Bariloche > El oficial del gabinete de Criminalística Emilio Silva dijo ayer que hicieron un rastrillaje de unos 10 metros a la redonda del lugar donde cayó Diego Bonnefoi.
Indicó que el cuerpo del adolescente ya lo habían retirado cuando llegó. Dijo que el trabajo lo supervisó el juez de Instrucción Martín Lozada, quien estaba de turno esa madrugada.
Aseguró que dividieron el lugar por cuadrículas y que revisaron una por una, pero no hallaron un arma calibre 22, que apareció cerca del cuerpo de Bonnefoi.
Indicó que si bien era de noche, había dos luminarias encendidas que estaban cerca del lugar y además trabajaron con reflectores.
Cuando le preguntaron si era posible que no hallaron un arma, Silva dijo: “No nos ha sucedido, pero puede suceder. Somos seres humanos”.
Silva dijo que el arma, calibre 22, estaba a unos 4 ó 5 metros de donde estaba el cuerpo de Bonnefoi.
Cuando la querella preguntó por qué no había levantado la vaina del arma de Colombil, Silva afirmó: “Puede ser que alguien la haya levantado y es posible que alguien haya puesto el arma”.
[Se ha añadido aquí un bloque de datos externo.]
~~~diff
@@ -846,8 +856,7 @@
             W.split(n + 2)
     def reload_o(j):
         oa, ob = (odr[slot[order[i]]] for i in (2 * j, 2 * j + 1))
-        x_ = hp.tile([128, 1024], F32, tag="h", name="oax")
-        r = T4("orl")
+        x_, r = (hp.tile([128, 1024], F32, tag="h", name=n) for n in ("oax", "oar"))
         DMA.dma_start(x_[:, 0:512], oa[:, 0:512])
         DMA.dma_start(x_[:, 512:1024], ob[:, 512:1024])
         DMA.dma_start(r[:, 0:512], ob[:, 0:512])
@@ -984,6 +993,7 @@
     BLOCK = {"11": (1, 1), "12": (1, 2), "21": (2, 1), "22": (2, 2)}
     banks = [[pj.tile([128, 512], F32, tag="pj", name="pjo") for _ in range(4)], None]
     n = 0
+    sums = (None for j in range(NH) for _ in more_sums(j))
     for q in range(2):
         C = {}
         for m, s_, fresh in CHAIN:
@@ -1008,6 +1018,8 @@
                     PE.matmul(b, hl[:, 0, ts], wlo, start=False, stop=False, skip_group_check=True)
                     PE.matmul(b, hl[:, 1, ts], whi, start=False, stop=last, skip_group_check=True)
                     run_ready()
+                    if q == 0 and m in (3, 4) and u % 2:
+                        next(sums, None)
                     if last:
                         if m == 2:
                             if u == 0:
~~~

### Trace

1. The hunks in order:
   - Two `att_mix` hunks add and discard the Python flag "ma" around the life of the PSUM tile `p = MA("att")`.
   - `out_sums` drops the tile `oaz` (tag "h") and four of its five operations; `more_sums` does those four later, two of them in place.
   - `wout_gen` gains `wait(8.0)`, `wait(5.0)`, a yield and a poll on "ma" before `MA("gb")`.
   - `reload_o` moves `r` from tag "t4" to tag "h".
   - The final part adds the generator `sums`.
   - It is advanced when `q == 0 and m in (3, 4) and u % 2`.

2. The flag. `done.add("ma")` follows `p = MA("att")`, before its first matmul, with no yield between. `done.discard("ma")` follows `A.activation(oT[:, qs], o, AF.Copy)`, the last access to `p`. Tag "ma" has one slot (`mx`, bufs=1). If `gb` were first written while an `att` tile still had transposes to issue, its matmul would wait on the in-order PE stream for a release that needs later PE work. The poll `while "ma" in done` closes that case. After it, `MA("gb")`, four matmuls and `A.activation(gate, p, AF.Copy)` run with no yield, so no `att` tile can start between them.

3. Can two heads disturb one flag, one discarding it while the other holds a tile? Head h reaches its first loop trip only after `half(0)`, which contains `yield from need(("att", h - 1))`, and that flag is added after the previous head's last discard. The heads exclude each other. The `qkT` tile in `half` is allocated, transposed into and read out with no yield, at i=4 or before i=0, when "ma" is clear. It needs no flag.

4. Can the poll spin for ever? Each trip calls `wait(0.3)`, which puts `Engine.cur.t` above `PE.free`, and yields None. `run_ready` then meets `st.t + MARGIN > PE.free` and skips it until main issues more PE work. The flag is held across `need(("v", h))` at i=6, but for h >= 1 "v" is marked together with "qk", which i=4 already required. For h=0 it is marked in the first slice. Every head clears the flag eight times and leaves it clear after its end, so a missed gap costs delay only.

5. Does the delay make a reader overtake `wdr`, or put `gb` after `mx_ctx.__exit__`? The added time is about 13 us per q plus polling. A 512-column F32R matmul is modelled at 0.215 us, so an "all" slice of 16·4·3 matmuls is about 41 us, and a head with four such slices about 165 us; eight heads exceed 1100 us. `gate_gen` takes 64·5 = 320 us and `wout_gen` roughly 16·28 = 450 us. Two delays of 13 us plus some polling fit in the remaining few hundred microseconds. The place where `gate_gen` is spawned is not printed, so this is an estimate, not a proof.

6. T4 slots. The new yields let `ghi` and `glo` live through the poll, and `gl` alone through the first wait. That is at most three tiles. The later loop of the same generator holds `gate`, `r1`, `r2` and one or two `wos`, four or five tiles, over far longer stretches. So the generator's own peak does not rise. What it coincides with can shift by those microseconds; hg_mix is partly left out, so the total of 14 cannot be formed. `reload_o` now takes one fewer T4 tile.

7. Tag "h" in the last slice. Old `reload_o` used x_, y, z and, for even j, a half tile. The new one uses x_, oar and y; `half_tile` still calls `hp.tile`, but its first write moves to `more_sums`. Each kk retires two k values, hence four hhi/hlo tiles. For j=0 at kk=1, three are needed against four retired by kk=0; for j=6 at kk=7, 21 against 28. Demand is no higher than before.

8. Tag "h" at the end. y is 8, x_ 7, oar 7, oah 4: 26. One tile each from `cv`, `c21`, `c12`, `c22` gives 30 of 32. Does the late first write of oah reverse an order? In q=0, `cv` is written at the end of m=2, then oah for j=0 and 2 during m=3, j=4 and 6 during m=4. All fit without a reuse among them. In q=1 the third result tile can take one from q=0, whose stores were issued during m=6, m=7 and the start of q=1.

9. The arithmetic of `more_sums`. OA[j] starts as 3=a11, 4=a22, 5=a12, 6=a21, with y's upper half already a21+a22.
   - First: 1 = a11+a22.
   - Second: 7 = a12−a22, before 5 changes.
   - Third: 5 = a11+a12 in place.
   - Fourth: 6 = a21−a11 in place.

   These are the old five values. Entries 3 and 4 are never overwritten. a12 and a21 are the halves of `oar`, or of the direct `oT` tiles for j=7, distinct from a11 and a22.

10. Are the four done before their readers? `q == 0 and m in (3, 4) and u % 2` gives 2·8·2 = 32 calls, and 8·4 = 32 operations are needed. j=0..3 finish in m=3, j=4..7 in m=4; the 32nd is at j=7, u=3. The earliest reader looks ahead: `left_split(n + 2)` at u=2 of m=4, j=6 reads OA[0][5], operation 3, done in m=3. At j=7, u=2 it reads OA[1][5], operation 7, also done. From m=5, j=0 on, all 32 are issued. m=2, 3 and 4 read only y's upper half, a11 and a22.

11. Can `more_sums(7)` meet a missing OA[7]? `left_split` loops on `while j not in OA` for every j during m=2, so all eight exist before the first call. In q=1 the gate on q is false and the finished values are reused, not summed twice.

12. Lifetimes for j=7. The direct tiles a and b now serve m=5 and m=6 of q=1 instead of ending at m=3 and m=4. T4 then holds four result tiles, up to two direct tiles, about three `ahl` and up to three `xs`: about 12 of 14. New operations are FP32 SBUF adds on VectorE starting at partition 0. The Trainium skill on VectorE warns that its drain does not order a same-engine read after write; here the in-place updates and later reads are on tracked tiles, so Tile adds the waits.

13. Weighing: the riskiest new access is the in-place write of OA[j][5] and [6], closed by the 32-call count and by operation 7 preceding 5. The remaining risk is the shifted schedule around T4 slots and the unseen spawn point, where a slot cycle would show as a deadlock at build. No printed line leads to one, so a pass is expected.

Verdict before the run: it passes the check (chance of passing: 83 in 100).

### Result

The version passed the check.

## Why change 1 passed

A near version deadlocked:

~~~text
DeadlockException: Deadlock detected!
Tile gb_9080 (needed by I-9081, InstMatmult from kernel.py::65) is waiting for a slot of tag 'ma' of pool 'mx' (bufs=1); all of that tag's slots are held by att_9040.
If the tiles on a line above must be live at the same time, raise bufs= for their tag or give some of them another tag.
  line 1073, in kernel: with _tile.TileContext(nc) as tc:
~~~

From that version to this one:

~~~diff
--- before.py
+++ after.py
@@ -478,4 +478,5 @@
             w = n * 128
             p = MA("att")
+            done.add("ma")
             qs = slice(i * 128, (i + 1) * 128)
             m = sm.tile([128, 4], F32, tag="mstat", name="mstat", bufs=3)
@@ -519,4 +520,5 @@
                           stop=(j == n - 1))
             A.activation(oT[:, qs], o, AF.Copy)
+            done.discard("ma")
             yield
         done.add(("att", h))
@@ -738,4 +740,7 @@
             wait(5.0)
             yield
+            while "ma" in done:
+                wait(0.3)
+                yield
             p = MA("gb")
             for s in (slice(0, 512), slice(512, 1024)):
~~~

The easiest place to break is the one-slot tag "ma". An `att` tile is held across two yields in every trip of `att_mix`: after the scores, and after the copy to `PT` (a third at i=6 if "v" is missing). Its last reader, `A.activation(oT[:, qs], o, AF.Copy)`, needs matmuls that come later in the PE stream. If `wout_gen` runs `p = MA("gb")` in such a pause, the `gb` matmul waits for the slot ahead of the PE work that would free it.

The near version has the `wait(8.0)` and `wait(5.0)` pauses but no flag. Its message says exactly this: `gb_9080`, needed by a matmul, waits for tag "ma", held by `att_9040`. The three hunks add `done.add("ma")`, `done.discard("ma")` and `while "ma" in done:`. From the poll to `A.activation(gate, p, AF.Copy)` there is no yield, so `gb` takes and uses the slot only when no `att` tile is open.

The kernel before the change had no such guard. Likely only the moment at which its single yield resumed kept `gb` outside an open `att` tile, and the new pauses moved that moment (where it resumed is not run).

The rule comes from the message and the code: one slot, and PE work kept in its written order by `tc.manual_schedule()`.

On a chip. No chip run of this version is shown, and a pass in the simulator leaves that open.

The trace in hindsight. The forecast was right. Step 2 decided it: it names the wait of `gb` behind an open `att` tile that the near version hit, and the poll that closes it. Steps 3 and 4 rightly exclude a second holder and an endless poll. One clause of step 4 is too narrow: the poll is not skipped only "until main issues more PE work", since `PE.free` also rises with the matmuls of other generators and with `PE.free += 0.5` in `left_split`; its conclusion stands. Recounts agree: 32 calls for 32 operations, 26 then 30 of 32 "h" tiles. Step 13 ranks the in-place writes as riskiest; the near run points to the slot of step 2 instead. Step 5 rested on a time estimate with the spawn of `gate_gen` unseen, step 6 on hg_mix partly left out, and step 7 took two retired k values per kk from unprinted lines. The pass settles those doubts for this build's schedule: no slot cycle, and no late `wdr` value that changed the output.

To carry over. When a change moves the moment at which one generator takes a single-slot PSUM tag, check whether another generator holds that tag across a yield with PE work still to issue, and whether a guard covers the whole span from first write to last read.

“El arma se me rompió en un procedimiento en el año 2000 y pagué yo el arreglo”, recordó.
Dijo que les proveen de proyectiles “cada tanto”. Y que ir a practicar tiro se hace en forma particular, pero es todo un presupuesto.
Señaló que la caja de balas sale unos 270 pesos y que las tienen que comprar los policías.
Afirmó que el mantenimiento del arma cada dos meses, como se hace por ejemplo en Gendarmería Nacional, “es inexistente en la Policía” de Río Negro.
Millanao dijo que cuando egresó como policía le dieron 25 proyectiles, la credencial y el arma. “No me dieron uniforme ni nada”, sostuvo.
“La mantención del arma la hago yo y me tengo que comprar las balas”, afirmó. “Hace tres días, en los quince años que llevo en la Policía, me dieron por primera vez un chaleco antibalas”, indicó.